Extracted records:
····················

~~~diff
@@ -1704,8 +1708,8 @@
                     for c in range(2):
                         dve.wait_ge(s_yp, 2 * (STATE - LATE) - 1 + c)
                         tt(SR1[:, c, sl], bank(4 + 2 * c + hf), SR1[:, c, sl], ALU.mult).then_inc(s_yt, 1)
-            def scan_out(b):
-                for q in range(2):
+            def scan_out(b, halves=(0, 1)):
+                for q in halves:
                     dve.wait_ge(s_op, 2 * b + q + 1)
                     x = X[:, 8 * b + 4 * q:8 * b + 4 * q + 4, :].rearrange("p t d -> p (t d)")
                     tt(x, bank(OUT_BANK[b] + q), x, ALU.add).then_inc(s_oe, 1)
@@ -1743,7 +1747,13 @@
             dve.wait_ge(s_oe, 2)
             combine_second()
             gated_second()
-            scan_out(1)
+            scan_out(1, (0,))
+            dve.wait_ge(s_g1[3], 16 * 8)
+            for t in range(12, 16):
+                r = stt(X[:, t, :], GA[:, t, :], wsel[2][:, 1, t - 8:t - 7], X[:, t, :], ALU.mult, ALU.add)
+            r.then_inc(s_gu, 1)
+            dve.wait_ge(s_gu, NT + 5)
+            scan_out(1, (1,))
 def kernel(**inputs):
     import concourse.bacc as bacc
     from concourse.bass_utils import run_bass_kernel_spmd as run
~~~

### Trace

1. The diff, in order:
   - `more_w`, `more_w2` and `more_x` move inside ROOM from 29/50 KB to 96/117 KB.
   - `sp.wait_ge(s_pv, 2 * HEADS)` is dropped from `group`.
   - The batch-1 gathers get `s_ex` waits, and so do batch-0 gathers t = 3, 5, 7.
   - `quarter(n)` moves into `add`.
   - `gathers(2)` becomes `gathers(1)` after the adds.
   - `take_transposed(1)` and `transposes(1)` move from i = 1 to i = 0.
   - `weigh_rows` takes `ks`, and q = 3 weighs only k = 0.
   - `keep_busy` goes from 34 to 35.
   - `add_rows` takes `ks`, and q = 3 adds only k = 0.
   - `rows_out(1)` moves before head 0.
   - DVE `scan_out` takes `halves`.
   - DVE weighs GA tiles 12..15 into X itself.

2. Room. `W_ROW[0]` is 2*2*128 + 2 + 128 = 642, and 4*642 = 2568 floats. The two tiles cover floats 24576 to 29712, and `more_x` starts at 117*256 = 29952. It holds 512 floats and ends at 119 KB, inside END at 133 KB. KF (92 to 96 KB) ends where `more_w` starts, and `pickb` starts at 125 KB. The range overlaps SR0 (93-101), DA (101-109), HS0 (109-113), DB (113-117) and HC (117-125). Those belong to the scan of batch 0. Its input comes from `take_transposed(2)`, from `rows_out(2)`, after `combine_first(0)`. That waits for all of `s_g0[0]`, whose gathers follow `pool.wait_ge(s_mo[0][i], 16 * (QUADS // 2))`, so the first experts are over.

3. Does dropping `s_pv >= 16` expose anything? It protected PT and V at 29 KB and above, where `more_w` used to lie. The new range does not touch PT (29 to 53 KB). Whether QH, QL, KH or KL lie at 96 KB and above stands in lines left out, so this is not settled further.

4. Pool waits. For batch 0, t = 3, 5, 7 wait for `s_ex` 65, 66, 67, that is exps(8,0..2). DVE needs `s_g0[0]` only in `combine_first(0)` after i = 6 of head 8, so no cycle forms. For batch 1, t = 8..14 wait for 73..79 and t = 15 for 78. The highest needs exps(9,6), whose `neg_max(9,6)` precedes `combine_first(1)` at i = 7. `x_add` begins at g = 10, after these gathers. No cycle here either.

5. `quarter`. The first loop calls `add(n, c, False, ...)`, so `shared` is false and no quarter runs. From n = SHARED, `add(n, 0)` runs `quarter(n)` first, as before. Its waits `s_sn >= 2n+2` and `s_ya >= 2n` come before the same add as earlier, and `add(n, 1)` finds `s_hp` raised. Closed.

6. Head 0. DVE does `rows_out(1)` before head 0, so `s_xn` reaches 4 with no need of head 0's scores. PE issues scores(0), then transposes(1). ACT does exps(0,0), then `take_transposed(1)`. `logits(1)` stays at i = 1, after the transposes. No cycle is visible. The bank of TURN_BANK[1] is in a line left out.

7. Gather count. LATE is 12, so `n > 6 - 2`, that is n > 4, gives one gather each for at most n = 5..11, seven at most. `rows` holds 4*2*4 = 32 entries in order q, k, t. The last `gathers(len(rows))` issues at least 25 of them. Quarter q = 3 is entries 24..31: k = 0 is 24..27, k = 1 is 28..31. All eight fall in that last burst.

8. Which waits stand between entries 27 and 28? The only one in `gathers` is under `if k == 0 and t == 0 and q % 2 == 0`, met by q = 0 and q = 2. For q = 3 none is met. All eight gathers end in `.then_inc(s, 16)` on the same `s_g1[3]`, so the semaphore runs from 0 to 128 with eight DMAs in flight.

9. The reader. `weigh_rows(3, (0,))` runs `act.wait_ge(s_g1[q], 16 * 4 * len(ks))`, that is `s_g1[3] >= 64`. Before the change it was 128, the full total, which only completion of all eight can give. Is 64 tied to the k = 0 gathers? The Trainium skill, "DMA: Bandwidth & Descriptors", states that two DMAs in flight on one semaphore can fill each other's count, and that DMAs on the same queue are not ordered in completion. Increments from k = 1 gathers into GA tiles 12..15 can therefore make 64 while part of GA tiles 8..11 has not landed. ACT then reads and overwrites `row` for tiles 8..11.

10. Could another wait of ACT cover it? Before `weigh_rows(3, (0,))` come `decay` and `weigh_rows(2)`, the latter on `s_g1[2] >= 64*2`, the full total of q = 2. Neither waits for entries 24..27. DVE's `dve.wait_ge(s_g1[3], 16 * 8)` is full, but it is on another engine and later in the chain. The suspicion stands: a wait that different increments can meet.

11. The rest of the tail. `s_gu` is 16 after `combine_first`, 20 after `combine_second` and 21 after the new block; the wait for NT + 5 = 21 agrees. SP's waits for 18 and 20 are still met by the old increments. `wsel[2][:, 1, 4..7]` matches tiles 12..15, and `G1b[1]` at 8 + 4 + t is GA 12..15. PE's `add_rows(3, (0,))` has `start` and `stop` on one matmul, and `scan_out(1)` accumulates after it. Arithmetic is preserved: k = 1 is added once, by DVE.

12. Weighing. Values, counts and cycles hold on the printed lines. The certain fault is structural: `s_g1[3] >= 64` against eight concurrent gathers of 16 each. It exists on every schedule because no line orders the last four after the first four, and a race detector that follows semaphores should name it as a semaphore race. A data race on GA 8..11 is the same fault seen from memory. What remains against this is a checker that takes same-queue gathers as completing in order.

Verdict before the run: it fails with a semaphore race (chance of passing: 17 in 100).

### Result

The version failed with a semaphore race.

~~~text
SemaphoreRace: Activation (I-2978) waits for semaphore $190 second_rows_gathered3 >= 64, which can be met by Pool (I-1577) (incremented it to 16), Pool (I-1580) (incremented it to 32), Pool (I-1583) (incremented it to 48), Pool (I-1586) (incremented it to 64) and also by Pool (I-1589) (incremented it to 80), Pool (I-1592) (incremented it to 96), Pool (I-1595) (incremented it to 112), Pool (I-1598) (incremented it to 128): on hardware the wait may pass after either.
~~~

····················

What this task involves: Report the number of lines, in the entries above, that contain the word "transposes", without any other text.

Reply to the exercise: 2